### [Extracted material]
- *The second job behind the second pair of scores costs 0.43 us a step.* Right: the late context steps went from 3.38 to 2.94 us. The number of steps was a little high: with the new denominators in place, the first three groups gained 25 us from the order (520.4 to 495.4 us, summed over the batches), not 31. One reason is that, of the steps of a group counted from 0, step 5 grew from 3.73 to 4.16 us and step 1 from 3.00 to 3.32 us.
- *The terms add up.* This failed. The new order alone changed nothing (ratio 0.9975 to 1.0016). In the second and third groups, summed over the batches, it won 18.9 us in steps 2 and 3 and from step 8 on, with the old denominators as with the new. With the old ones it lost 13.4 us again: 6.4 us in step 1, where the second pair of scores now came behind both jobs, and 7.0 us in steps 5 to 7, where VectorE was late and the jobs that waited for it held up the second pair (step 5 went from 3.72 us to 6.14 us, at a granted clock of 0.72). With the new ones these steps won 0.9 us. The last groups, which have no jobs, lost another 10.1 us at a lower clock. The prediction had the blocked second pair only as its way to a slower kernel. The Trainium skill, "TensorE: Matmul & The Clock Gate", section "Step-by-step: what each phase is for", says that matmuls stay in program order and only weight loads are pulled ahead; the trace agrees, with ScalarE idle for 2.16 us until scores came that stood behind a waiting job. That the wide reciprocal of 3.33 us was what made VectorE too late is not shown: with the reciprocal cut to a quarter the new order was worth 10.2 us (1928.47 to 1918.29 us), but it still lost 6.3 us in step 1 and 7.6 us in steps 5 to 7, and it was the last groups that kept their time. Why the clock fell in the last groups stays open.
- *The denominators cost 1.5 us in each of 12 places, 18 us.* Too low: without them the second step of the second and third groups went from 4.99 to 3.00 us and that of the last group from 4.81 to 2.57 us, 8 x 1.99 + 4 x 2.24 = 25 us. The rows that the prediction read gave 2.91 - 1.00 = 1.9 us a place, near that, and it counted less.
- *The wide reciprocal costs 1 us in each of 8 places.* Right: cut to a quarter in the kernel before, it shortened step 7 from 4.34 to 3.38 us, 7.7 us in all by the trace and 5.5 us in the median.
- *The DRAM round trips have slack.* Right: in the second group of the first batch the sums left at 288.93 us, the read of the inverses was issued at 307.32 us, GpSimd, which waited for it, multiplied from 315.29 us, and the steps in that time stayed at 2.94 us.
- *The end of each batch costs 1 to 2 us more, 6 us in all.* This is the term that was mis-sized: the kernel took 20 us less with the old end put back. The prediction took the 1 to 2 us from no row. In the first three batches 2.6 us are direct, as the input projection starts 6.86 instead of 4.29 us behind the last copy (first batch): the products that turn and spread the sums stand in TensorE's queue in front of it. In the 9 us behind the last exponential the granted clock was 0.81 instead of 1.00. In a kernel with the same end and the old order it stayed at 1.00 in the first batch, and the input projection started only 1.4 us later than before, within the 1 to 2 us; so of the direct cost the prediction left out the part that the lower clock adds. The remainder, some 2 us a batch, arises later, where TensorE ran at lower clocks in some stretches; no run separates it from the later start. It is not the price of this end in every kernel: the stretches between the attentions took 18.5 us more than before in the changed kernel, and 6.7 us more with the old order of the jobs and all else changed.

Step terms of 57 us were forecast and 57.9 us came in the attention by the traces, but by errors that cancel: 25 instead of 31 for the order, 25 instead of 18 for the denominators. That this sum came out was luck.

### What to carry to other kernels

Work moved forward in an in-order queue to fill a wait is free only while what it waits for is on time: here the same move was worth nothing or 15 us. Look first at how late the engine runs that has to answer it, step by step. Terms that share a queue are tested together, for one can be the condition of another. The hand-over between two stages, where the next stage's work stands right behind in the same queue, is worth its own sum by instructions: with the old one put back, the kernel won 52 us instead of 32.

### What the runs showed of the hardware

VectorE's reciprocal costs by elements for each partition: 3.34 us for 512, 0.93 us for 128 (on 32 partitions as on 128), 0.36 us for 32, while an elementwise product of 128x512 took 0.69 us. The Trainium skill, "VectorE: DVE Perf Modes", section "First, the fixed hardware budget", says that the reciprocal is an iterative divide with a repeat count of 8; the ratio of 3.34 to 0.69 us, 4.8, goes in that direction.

### [Aim of the task]
Could you copy out the data in full, exactly as it is written?

### [Written solution]
- *The second job behind the second pair of scores costs 0.43 us a step.* Right: the late context steps went from 3.38 to 2.94 us. The number of steps was a little high: with the new denominators in place, the first three groups gained 25 us from the order (520.4 to 495.4 us, summed over the batches), not 31. One reason is that, of the steps of a group counted from 0, step 5 grew from 3.73 to 4.16 us and step 1 from 3.00 to 3.32 us.
- *The terms add up.* This failed. The new order alone changed nothing (ratio 0.9975 to 1.0016). In the second and third groups, summed over the batches, it won 18.9 us in steps 2 and 3 and from step 8 on, with the old denominators as with the new. With the old ones it lost 13.4 us again: 6.4 us in step 1, where the second pair of scores now came behind both jobs, and 7.0 us in steps 5 to 7, where VectorE was late and the jobs that waited for it held up the second pair (step 5 went from 3.72 us to 6.14 us, at a granted clock of 0.72). With the new ones these steps won 0.9 us. The last groups, which have no jobs, lost another 10.1 us at a lower clock. The prediction had the blocked second pair only as its way to a slower kernel. The Trainium skill, "TensorE: Matmul & The Clock Gate", section "Step-by-step: what each phase is for", says that matmuls stay in program order and only weight loads are pulled ahead; the trace agrees, with ScalarE idle for 2.16 us until scores came that stood behind a waiting job. That the wide reciprocal of 3.33 us was what made VectorE too late is not shown: with the reciprocal cut to a quarter the new order was worth 10.2 us (1928.47 to 1918.29 us), but it still lost 6.3 us in step 1 and 7.6 us in steps 5 to 7, and it was the last groups that kept their time. Why the clock fell in the last groups stays open.
- *The denominators cost 1.5 us in each of 12 places, 18 us.* Too low: without them the second step of the second and third groups went from 4.99 to 3.00 us and that of the last group from 4.81 to 2.57 us, 8 x 1.99 + 4 x 2.24 = 25 us. The rows that the prediction read gave 2.91 - 1.00 = 1.9 us a place, near that, and it counted less.
- *The wide reciprocal costs 1 us in each of 8 places.* Right: cut to a quarter in the kernel before, it shortened step 7 from 4.34 to 3.38 us, 7.7 us in all by the trace and 5.5 us in the median.
- *The DRAM round trips have slack.* Right: in the second group of the first batch the sums left at 288.93 us, the read of the inverses was issued at 307.32 us, GpSimd, which waited for it, multiplied from 315.29 us, and the steps in that time stayed at 2.94 us.
- *The end of each batch costs 1 to 2 us more, 6 us in all.* This is the term that was mis-sized: the kernel took 20 us less with the old end put back. The prediction took the 1 to 2 us from no row. In the first three batches 2.6 us are direct, as the input projection starts 6.86 instead of 4.29 us behind the last copy (first batch): the products that turn and spread the sums stand in TensorE's queue in front of it. In the 9 us behind the last exponential the granted clock was 0.81 instead of 1.00. In a kernel with the same end and the old order it stayed at 1.00 in the first batch, and the input projection started only 1.4 us later than before, within the 1 to 2 us; so of the direct cost the prediction left out the part that the lower clock adds. The remainder, some 2 us a batch, arises later, where TensorE ran at lower clocks in some stretches; no run separates it from the later start. It is not the price of this end in every kernel: the stretches between the attentions took 18.5 us more than before in the changed kernel, and 6.7 us more with the old order of the jobs and all else changed.

Step terms of 57 us were forecast and 57.9 us came in the attention by the traces, but by errors that cancel: 25 instead of 31 for the order, 25 instead of 18 for the denominators. That this sum came out was luck.

### What to carry to other kernels

Work moved forward in an in-order queue to fill a wait is free only while what it waits for is on time: here the same move was worth nothing or 15 us. Look first at how late the engine runs that has to answer it, step by step. Terms that share a queue are tested together, for one can be the condition of another. The hand-over between two stages, where the next stage's work stands right behind in the same queue, is worth its own sum by instructions: with the old one put back, the kernel won 52 us instead of 32.

### What the runs showed of the hardware

VectorE's reciprocal costs by elements for each partition: 3.34 us for 512, 0.93 us for 128 (on 32 partitions as on 128), 0.36 us for 32, while an elementwise product of 128x512 took 0.69 us. The Trainium skill, "VectorE: DVE Perf Modes", section "First, the fixed hardware budget", says that the reciprocal is an iterative divide with a repeat count of 8; the ratio of 3.34 to 0.69 us, 4.8, goes in that direction.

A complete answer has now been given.